Selain mempelajari bagaimana sila-sila Pancasila berperan bagi karakteristik
jati diri bangsa, sebagai generasi penerus bangsa, tentunya kita juga harus memiliki
kesadaran serta kepedulian untuk mempersatukan perbedaan-perbedaan yang ada pada
status sosial dan strata sosial. Dengan mempelajari pendidikan Pancasila, seharusnya
memunculkan prinsip serta pandangan kita tentang bagaimana cara bertindak yang
sesuai dengan karakteristik bangsa Indonesia. Melalui kesadaran masing-masing
personal, kita dapat mengembangkan pola pikir yang sehat, serta dapat memunculkan
prakarsa untuk berperilaku sesuai dengan norma-norma, serta adab yang baik bagi
kerukunan antarumat manusia.
Untuk menyikapi problema-problema yang muncul sebagai penyebab
terkikisnya jati diri bangsa, maka dari itu sebagai generasi muda yang menjadi bagian
progresivitas sumber daya dalam meningkatkan kualitas bangsa, kita wajib
mempelajari bagaimana solusi yang efektif untuk menghindari adu domba serta
perpecahan antarumat pada masyarakat bangsa Indonesia.
Sebagai bangsa multikultural yang terdiri dari berbagai macam latarbelakang
agama, suku, ras, dan anatargolongan, sudah sepatutnya kita mempelajari bagaimana
cara toleransi terhadap perbedaan yang ada, serta meningkatkan paham pluralisme
untuk turut bangga dalam keragaman diversitas yang dimiliki bangsa Indonesia.
Dengan demikian, permasalahan perpecahan antarumat yang disebabkan oleh
rasa dominasi suatu golongan terhadap golongan lain yang dianggap minoritas, dapat
terselesaikan dengan cara menerapkan rasa toleransi serta menghargai antar sesame
umat manusia.

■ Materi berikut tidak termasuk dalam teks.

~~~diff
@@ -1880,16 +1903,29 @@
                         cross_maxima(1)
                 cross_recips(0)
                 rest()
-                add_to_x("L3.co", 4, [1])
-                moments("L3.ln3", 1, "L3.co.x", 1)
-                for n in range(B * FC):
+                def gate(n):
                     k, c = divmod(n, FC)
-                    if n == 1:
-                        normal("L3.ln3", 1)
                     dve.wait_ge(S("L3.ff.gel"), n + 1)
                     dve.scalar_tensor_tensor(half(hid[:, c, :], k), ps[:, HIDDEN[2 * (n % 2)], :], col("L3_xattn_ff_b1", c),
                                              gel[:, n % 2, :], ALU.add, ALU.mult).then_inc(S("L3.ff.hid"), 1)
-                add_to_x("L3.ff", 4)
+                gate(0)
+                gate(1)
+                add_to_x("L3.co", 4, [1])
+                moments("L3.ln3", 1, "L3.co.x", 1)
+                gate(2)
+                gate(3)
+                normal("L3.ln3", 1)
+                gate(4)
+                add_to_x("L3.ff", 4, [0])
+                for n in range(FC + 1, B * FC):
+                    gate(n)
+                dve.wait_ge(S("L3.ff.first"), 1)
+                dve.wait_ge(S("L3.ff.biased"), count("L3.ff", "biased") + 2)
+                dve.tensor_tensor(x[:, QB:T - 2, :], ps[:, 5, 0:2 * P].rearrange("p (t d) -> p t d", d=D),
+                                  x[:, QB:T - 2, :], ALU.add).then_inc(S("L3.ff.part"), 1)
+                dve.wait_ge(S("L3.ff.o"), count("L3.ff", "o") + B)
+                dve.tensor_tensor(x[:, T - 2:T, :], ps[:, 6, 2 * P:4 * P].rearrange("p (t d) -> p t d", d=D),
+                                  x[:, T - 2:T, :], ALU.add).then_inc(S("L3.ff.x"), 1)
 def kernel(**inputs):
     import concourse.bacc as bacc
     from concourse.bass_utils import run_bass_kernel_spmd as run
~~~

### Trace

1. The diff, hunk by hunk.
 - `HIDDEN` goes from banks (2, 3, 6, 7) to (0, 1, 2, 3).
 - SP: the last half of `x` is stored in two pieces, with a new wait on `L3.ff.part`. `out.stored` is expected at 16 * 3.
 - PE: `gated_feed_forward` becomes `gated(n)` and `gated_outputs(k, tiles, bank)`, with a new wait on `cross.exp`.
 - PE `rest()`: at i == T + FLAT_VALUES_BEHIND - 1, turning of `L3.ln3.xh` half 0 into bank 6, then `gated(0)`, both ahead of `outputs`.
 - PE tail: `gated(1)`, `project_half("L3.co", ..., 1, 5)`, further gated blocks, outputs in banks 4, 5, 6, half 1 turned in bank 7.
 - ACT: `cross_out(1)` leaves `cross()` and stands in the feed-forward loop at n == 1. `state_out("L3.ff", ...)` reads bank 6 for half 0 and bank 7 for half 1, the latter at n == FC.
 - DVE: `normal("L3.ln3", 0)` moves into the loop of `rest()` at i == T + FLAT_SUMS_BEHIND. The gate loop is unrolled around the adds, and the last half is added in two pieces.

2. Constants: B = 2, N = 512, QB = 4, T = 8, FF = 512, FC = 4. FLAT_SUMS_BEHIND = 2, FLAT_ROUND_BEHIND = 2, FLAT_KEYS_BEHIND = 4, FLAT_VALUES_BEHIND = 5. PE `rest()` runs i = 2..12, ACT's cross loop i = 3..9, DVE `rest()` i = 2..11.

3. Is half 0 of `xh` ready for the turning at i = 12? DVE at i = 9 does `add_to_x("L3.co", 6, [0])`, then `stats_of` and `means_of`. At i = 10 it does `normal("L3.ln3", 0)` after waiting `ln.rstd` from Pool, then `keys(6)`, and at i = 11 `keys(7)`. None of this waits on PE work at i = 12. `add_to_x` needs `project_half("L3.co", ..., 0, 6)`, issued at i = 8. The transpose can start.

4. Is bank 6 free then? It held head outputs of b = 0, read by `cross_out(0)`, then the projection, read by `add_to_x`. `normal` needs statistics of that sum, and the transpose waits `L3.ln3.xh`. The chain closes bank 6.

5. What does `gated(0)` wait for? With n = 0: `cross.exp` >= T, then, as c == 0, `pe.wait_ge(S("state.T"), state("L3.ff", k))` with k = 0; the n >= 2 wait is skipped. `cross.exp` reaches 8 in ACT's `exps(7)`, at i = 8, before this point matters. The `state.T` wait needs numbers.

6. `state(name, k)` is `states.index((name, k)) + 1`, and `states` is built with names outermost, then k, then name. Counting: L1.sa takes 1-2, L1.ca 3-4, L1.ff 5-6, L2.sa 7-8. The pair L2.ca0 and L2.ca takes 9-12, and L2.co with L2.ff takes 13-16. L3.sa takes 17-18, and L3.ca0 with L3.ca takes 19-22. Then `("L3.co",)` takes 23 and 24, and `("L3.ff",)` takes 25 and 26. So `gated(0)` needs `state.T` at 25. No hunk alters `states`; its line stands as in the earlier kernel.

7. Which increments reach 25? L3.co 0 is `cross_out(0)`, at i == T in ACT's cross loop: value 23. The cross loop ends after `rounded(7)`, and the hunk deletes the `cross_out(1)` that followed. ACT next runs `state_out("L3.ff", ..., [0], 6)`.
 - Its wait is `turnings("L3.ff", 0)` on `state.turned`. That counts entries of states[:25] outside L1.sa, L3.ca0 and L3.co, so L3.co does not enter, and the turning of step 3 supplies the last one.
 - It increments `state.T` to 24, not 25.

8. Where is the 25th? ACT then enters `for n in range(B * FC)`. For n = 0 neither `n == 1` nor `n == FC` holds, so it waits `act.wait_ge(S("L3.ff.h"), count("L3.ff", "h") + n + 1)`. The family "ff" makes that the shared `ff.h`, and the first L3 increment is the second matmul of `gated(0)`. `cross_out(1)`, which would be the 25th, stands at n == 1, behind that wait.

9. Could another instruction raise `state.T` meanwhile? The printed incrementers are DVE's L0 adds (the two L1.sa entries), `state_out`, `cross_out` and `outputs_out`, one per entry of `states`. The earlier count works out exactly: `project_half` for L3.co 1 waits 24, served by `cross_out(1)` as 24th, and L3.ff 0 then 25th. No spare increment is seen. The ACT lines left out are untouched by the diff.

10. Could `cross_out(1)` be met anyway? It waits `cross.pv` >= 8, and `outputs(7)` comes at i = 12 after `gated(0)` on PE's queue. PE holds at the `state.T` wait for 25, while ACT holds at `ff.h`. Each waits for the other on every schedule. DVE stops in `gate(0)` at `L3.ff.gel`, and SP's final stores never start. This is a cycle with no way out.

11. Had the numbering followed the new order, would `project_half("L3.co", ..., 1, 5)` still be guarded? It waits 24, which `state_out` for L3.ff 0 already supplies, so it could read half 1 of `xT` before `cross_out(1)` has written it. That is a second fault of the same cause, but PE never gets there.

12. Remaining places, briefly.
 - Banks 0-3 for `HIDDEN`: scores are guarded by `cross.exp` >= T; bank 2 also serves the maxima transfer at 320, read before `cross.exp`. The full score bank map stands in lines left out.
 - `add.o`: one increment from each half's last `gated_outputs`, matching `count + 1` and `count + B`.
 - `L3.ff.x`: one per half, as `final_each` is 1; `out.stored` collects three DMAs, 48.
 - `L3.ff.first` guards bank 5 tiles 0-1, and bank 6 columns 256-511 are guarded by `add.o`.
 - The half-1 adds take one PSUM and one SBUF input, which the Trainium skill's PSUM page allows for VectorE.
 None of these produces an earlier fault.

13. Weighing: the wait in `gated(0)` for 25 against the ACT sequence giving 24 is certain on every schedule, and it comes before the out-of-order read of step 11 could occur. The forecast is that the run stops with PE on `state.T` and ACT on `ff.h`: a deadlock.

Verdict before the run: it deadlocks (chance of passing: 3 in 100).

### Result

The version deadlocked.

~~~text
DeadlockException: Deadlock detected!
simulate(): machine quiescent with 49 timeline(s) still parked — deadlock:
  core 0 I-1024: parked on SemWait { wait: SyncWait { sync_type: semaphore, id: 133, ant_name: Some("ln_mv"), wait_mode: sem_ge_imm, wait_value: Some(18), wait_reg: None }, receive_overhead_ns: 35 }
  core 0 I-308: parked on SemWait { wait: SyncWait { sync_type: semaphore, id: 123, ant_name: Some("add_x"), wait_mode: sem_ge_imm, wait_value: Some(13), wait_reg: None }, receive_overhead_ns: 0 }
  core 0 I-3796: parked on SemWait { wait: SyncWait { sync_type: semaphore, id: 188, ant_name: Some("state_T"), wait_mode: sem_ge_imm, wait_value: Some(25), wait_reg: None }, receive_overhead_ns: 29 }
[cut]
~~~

Sebagai syarat tercapainya kemaslahatan bangsa Indonesia, kita harus
memiliki kesadaran untuk menciptakan perdamaian serta ketentraman bagi atmosfer
bangsa Indonesia. Oleh karena itu, matakuliah Pancasila sebagai salah satu pendidikan
yang wajib dipelajari pada sekolah dan perguruan tinggi, dapat menjadi pedoman
untuk memunculkan kesadaran generasi muda dalam menumbuhkan nilai-nilai moral,
serta mengembangkan jiwa patriotisme dan nasionalisme untuk mempersatukan, serta
memakmurkan bangsa Indonesia.

2. Pendekatan dan kajian Pancasila di PT yang semestinya dilakukan di PT yaitu secara ilmiah
filosofis. Akan tetapi yang terjadi pada saat ini kajian masih sama dengan pada saat SMA
atau bahkan di tingkat pendidikan sebelumnya. Hal ini akan menimbulkan pendidikan
Pancasila sebagai mata kuliah terkesan mengulang-ulang dan membosankan.
a. Apakah Keuntungan yang diperoleh dengan mengkaji Pancasila secara Ilmiah?
b. Jelaskan: sudut pandang filosofis untuk mengkaji bentuk dan susunan Pancasila!
c. Jelaskan penggunaan metode ilmiah analitiko sentesis untuk mengkaji sila kedua
Pancasila. (Pandangan Notonagoro tentang manusia).

Jawab :
a. Keuntungan yang diperoleh dengan mengkaji Pancasila secara Ilmiah
Menurut kutipan dari “Pendidikan Pancasila” (Rukiyati, Lusila Andriani,
2008:15-16), Pancasila sebagai pengetahuan manusia merupakan pengetahuan yang
reflektif, bukan pengetahuan spontan. Proses penemuan pengetahuan Pancasila ini
diperoleh melalui kajian empiris dan filosofis terhadap berbagai ide atau gagasan,
peristiwa dan fenomena sosio-kultural religius masyarakat Indonesia. Hal ini
menandakan bahwa Pancasila dikaji sebagai ilmu yang diimplementasikan dari hasil
kebudayaan serta fenomena sosio-kultural yang terjadi pada masyarakat Indonesia.
Sila-sila yang terkandung dalam Pancasila berasal dari cerminan nilai yang diciptakan
oleh kepribadian masyarakat Indonesia sejak zaman dahulu.
Pengetahuan Pancasila dapat diklasifikasikan sebagai pengetahuan yang
reflektif sebab pengetahuan ini telah mengalami uji coba dimulai dari mengenai
bagaimana keselarasan dengan kepribadian masyarakat Indonesia, hingga Pancasila
dapat menjadi sebuah ideologi yang sistematis dan terstruktur.
Oleh karena itu, keuntungan yang diperoleh dengan mengkaji Pancasila secara
ilmiah adalah ilmu yang diterapkan dalam kajian ilmiah Pancasila, memiliki nilai serta
tabiat yang dekat dengan kehidupan masyarakat sehari-hari. Dengan demikian, hal ini
dapat mempermudah pengkajian ilmu Pancasila karena memiliki pendekatan yang
serupa dengan kegiatan sehari-hari masyarakat Indonesia.
Dengan demikian, kajian Pancasila secara ilmiah dapat menjadi salah satu
alternatif penelitian yang mudah bagi berbagai bidang, seperti bidang sosio-kultural,
filsafat, sosial-politik, teknologi, dan bidang lainnya.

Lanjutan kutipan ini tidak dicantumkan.